Похожее описание бытового окружения мы встречаем в воспоминаниях А.Цветаевой, где предметная деталь также выполняет характеристическую функцию: "Устрашающая девическая мода тех лет: длинные юбки, длинные рукава, тиски обшлагов и пройм, капканы воротников. Не платья — тюрьмы! Черные чулки, черные башмаки. Ноги черные!" Цветаева А., с.171. Сравним с описанием у Шагинян, где просто происходит констатация факта: "….Она шелестела шелками или дорогой шерстяной материей — юбки носились тогда до пола". Шагинян, с.157.

Прописывая бытовой мир как повседневную реальность, автор фиксирует и конкретное бытовое поведение, выполнение определенных обрядов и ритуалов, поскольку склад семейной жизни отражает как мировосприятие окружения писателя, так и его философские и религиозные воззрения (произведения Зайцева, Шмелева).

В данных описаниях мы также встречаемся с многочисленными бытовыми реалиями определенной поры. Используя несобственно — прямую речь, автор фиксирует и детское видение происходящего: "Таинственные слова, священные. Что — то в них… Бог будто? Нравится мне и "яко кадило пред Тобою", и "непщевати вины о гресях" — это я выучил в молитвах". Шмелев, с.185.

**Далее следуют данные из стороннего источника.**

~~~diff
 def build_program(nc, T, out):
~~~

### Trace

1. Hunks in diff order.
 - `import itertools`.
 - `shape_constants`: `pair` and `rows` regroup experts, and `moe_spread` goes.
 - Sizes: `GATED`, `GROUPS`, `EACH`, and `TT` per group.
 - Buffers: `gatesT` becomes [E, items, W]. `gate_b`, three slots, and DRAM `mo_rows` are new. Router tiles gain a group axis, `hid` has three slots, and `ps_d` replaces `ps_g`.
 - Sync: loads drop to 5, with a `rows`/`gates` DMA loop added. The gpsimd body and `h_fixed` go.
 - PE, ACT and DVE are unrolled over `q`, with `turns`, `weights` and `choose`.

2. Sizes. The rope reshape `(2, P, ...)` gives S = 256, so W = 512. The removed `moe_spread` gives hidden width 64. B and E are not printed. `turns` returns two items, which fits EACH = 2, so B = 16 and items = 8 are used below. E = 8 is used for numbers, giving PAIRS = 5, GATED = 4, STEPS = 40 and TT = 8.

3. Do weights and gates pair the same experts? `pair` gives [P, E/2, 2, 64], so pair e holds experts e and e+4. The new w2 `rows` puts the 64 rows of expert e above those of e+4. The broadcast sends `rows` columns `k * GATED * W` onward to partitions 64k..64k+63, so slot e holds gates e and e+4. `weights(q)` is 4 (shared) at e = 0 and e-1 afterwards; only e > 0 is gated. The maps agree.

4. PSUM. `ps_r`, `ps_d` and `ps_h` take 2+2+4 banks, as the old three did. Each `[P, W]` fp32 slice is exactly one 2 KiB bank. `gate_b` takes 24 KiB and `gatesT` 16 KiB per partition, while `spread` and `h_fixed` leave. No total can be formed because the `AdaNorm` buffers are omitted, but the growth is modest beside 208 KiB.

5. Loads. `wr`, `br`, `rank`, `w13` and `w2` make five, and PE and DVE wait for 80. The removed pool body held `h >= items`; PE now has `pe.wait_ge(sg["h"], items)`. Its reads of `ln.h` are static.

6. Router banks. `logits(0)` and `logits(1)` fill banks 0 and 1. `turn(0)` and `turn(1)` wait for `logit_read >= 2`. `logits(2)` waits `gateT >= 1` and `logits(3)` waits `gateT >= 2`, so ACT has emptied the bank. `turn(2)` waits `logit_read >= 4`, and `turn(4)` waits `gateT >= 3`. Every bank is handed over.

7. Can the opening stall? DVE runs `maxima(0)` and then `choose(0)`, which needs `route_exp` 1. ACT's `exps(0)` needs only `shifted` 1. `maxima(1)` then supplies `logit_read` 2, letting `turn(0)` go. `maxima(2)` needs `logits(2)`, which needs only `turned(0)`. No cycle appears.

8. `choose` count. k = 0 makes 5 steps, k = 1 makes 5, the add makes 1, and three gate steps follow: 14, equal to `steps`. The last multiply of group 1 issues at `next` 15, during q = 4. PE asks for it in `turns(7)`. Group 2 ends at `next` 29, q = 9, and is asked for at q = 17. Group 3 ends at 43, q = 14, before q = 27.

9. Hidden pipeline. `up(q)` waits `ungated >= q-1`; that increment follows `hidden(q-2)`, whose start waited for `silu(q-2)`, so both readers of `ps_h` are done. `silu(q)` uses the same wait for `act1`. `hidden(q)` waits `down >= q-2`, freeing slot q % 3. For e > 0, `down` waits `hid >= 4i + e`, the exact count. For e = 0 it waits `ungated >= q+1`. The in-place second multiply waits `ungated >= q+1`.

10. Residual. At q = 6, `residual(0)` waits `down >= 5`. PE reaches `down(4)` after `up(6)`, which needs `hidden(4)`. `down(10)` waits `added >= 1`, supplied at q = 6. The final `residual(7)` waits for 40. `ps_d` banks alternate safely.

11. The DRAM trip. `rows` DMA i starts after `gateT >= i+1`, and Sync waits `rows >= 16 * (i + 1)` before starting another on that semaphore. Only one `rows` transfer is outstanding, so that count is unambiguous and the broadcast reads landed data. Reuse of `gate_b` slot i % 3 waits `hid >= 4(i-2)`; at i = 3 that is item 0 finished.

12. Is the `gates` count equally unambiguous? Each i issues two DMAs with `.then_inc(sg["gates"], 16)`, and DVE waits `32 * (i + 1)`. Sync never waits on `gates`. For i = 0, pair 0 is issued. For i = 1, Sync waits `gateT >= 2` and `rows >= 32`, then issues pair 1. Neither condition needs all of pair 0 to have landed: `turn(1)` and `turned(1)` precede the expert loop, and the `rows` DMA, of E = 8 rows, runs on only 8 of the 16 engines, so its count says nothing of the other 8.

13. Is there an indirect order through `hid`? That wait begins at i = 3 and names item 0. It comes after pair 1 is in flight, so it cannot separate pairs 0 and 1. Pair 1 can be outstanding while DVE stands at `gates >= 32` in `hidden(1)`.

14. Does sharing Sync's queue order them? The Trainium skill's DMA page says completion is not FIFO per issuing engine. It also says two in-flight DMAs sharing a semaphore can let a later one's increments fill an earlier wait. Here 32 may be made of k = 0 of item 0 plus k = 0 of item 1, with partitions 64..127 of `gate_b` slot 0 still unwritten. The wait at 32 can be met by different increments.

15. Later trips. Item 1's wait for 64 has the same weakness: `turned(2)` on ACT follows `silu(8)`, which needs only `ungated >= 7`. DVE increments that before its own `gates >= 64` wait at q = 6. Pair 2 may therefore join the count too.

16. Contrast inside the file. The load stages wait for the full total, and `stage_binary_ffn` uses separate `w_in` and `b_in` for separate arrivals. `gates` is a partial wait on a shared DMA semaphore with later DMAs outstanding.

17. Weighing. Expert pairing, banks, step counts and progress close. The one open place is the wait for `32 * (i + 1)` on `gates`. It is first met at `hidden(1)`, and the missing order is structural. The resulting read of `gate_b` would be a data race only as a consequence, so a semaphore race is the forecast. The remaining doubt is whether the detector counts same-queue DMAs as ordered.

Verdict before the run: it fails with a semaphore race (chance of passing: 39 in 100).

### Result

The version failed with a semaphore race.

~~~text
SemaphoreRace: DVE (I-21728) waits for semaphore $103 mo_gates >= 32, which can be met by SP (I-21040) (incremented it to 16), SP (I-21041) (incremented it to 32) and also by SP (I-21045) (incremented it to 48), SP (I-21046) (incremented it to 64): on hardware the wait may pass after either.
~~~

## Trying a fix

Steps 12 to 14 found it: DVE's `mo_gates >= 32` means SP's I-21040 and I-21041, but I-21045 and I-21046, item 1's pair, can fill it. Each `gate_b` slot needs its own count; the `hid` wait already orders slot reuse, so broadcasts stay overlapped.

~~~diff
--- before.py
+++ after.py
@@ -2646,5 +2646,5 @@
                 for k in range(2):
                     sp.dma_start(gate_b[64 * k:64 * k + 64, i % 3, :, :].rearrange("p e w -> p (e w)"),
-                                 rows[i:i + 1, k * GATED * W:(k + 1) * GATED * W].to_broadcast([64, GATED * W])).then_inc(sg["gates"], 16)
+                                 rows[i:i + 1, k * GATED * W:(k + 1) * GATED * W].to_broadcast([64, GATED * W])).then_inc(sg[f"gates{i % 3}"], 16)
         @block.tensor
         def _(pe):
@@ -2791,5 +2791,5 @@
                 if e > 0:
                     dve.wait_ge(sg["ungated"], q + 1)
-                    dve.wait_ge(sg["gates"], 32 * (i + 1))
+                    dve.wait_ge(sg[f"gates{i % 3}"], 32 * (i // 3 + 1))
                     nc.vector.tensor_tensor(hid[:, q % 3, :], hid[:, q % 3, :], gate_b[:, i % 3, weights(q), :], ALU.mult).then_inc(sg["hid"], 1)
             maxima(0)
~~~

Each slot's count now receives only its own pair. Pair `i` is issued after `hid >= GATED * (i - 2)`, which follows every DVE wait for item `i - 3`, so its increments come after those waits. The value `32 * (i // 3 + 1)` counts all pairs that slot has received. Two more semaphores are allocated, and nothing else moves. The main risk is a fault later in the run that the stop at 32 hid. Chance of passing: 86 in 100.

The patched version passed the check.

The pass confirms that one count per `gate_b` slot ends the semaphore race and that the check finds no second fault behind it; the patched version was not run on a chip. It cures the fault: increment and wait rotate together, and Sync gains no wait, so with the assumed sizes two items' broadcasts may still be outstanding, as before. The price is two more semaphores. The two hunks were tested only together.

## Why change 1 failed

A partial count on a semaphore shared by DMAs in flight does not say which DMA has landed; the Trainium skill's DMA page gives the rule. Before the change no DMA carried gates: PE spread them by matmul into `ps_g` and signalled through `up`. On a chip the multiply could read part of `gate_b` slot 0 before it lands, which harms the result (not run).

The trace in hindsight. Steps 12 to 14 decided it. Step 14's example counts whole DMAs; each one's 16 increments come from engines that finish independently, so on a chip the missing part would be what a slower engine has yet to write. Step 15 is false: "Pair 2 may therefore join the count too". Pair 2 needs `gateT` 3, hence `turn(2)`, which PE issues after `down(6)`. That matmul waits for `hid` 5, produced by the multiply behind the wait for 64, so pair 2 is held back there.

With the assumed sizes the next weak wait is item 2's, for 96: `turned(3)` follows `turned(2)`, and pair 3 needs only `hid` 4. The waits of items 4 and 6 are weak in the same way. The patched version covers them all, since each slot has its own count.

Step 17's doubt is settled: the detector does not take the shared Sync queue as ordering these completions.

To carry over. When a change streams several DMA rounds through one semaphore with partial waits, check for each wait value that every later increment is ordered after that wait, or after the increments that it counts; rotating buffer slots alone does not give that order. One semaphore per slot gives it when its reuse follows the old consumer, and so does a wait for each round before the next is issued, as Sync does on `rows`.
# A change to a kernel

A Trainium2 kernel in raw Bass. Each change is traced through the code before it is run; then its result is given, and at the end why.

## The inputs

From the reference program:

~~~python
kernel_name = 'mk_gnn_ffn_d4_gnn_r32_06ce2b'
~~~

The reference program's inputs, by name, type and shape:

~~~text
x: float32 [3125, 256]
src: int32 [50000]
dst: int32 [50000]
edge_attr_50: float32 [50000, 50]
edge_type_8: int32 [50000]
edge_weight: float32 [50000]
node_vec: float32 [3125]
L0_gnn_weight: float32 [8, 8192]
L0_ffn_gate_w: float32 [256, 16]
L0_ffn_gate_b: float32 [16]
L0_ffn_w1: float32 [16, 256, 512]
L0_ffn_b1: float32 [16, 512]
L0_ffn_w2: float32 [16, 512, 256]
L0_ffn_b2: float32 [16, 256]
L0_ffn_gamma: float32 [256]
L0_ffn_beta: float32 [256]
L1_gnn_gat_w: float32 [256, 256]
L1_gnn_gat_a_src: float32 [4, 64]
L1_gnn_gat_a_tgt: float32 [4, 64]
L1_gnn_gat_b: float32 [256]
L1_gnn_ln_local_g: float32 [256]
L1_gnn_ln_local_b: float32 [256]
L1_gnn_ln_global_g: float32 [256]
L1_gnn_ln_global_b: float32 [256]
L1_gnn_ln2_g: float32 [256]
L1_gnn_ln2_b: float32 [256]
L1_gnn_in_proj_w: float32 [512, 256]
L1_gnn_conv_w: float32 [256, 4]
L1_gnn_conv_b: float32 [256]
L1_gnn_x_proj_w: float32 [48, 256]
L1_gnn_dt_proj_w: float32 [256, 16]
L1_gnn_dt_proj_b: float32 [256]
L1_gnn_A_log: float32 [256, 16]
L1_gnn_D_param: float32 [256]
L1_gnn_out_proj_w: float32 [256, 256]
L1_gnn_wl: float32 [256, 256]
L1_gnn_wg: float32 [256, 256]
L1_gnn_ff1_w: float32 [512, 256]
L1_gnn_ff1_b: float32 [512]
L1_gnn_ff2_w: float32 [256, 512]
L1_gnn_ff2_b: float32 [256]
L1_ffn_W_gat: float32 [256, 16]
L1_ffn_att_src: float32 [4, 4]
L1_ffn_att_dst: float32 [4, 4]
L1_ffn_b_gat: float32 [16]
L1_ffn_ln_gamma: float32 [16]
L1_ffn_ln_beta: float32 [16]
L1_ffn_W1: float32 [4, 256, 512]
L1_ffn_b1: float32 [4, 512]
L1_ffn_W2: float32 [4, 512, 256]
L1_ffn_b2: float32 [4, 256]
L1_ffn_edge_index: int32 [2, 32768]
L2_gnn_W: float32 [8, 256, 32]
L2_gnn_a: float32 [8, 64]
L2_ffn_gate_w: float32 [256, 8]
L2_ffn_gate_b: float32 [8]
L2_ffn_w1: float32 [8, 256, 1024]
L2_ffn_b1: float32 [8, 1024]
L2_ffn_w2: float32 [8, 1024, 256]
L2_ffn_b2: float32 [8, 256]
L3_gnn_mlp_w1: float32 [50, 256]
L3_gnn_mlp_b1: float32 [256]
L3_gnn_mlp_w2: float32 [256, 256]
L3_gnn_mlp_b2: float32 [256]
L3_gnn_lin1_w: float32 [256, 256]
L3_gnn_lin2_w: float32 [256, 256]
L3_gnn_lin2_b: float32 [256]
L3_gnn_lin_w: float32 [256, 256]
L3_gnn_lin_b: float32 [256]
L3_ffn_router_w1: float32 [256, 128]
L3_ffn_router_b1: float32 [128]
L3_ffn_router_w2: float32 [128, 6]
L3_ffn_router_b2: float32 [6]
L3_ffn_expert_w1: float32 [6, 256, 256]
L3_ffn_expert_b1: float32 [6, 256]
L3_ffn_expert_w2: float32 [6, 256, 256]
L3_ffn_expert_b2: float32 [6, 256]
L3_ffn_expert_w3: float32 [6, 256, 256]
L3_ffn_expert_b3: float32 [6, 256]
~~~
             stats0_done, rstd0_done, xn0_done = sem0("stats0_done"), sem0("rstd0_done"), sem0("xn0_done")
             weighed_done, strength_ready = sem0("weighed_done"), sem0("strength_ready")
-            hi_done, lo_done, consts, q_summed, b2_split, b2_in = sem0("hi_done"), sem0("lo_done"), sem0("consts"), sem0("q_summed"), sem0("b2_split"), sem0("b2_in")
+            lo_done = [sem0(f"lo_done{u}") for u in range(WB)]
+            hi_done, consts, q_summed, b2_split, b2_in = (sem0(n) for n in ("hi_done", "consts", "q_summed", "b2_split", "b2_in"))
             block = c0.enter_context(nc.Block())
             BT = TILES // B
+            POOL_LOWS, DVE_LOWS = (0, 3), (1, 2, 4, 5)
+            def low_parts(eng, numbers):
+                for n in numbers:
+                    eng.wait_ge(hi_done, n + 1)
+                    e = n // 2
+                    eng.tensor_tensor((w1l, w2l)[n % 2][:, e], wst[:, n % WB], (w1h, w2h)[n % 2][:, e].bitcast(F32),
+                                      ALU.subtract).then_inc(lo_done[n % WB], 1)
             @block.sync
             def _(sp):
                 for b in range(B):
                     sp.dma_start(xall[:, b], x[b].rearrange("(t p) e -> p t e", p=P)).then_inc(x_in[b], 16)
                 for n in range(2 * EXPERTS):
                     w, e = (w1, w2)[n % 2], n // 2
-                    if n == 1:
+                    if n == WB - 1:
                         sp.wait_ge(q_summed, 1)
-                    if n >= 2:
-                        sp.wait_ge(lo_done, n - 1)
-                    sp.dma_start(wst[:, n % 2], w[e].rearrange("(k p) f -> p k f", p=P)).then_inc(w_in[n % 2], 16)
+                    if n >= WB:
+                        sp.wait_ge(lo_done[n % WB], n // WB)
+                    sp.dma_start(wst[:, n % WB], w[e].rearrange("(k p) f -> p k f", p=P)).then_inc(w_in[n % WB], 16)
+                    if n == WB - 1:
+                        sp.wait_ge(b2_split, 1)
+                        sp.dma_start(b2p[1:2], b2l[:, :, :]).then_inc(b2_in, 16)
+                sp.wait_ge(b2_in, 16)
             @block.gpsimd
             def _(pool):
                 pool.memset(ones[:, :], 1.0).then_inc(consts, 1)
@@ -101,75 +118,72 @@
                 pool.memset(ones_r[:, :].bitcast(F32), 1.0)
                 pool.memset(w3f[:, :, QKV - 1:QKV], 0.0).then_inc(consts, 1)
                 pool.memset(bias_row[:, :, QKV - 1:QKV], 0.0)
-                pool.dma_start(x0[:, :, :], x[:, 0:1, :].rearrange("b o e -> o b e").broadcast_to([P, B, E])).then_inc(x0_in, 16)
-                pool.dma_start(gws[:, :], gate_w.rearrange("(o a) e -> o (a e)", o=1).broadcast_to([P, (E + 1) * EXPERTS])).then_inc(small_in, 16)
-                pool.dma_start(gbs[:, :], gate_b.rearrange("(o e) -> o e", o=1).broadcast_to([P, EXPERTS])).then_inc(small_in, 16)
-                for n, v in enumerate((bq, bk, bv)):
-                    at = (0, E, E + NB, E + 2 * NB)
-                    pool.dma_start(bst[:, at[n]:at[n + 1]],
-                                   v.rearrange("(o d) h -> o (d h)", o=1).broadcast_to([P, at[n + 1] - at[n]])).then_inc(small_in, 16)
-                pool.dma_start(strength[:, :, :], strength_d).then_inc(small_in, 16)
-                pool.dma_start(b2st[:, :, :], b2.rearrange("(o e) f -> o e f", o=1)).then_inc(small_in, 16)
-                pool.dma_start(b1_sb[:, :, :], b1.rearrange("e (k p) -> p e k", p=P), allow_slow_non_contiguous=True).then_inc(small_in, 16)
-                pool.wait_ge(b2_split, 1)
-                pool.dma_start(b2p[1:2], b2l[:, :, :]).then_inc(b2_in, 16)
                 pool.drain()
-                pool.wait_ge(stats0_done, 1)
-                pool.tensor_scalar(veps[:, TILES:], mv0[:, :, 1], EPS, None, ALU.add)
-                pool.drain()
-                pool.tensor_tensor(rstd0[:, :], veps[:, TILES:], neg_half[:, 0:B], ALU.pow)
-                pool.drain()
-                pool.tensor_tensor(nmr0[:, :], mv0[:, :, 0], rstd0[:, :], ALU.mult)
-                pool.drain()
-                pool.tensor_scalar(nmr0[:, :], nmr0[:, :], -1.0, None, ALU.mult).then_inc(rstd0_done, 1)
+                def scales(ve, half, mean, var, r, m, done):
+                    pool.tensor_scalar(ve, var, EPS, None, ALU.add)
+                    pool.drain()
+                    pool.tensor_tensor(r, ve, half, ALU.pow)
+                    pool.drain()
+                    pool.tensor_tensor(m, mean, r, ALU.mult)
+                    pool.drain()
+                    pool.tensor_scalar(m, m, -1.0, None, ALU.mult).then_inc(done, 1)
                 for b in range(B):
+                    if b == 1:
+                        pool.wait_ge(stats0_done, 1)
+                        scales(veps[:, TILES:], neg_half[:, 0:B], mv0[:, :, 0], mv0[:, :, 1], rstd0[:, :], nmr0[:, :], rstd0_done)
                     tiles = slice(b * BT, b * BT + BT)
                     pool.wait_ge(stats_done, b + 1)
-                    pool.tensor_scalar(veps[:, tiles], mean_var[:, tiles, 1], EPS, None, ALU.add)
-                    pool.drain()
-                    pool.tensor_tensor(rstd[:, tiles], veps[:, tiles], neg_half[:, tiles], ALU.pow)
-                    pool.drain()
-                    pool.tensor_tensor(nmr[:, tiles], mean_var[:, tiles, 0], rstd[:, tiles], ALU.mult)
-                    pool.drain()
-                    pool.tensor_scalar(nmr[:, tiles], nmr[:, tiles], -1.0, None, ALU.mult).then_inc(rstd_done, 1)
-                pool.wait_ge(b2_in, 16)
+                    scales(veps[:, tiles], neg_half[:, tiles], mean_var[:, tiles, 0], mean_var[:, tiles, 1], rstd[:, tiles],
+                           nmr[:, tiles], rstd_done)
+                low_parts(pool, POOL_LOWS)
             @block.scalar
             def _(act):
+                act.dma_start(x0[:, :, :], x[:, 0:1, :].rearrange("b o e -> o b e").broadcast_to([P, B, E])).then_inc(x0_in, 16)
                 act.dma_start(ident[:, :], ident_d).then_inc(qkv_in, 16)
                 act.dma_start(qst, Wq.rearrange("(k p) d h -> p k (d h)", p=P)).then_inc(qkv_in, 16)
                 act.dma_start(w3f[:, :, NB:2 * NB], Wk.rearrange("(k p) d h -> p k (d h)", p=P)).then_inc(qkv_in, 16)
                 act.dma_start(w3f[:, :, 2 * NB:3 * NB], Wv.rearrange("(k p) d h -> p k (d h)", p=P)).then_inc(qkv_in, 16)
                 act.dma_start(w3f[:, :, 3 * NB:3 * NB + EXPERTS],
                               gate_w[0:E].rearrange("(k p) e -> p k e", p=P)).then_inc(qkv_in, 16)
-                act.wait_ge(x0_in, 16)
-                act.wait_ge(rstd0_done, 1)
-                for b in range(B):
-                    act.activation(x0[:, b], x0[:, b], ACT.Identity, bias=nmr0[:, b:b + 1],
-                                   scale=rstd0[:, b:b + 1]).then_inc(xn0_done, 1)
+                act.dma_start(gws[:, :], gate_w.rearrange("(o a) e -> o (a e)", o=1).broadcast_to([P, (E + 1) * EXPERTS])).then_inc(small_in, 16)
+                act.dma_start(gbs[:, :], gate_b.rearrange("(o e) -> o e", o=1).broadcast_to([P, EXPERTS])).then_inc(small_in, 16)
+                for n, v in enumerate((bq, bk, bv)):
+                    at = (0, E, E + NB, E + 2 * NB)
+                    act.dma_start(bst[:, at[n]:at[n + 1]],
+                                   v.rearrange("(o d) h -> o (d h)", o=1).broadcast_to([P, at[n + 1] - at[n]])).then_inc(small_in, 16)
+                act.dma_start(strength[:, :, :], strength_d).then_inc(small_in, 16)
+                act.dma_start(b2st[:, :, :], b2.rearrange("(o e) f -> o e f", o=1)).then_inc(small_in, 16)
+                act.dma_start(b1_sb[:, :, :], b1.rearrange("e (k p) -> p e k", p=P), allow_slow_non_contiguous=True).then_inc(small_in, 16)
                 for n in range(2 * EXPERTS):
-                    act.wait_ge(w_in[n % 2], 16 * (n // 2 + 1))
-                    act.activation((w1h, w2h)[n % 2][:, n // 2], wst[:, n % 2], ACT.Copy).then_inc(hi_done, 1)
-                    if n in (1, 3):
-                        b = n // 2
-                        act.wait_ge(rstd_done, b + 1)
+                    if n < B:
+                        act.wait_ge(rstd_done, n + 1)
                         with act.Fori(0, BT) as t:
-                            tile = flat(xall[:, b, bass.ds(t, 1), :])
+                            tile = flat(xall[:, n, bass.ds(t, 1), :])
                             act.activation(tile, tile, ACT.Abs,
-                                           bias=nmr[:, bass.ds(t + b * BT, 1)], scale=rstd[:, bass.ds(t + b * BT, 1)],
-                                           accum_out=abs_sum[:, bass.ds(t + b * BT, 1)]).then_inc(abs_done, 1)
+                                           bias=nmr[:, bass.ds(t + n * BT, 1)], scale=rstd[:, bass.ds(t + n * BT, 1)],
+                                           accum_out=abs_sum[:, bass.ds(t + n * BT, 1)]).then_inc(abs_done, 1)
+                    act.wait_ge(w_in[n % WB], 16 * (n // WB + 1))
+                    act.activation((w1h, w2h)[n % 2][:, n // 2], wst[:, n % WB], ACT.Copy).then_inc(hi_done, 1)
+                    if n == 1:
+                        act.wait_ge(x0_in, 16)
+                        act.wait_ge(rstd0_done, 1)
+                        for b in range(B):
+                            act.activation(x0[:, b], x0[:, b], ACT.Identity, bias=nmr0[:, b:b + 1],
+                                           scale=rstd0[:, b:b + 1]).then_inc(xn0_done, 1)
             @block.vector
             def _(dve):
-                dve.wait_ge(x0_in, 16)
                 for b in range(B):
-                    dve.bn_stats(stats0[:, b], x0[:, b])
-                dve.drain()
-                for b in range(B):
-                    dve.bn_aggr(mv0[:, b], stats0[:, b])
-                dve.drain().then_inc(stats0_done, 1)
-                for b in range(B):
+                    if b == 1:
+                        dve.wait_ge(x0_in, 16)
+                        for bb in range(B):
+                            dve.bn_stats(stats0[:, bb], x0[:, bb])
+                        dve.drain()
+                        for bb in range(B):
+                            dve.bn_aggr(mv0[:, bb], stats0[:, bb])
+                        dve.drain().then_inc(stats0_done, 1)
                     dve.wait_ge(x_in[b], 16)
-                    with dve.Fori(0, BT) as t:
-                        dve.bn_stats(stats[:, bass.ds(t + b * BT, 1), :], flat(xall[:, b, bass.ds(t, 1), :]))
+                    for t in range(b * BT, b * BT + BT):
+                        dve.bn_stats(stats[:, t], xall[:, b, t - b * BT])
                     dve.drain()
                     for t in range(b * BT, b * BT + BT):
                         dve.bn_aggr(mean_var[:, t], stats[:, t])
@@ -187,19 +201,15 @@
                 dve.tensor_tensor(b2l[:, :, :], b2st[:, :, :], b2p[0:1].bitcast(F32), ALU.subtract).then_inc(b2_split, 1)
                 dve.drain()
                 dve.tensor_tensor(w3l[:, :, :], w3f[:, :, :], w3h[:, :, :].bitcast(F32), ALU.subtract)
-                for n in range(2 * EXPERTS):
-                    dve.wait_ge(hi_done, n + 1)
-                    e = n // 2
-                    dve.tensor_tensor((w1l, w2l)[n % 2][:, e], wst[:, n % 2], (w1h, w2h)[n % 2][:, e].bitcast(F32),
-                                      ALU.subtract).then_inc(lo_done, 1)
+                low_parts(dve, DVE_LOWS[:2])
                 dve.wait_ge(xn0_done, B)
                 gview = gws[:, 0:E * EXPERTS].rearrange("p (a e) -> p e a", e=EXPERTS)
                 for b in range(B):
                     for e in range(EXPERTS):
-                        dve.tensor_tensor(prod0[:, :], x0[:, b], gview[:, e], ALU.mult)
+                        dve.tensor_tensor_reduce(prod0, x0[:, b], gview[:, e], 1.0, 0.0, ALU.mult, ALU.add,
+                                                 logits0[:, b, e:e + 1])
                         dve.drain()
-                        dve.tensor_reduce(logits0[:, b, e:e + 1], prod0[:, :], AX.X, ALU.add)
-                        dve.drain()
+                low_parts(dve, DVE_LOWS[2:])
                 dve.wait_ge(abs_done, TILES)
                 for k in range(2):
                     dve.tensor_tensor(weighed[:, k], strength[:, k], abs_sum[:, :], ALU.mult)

Анализируя подобные описания, можно прийти к выводу, что мы снова встречаемся с общими местами, повторениями сходных ситуаций или переживаний, обусловленными как общими образными ассоциациями, так и похожими авторскими умозаключениями.

В частности, многие мемуаристы дают характеристику полученного ими в детстве образования, обычно сравнивая его с тем воспитанием, которое оно наблюдают в момент создания мемуарных записей. Так, например, А.Цветаева замечает: "Религиозного воспитания мы не получали (как оно описывается во многих воспоминаниях детства — церковные традиции, усердное посещение церквей, молитвы). Хоть празднования Рождества, Пасхи, говенья Великим постом — родители придерживались, как и другие профессорские семьи, как школы тех лет, но поста в строгом смысле не наблюдалось, рано идти в церковь нас не поднимали, все было облегченно". Цветаева А., 1, с.63.

Наибольшая насущенность бытовыми реалиями свойственна частям, где описывается начальный период познания мира героем. Отражая процесс познания или восприятия новой для автора действительности, автор неизбежно включает в повествование новые понятия и сведения, тем самым раздвигая его рамки.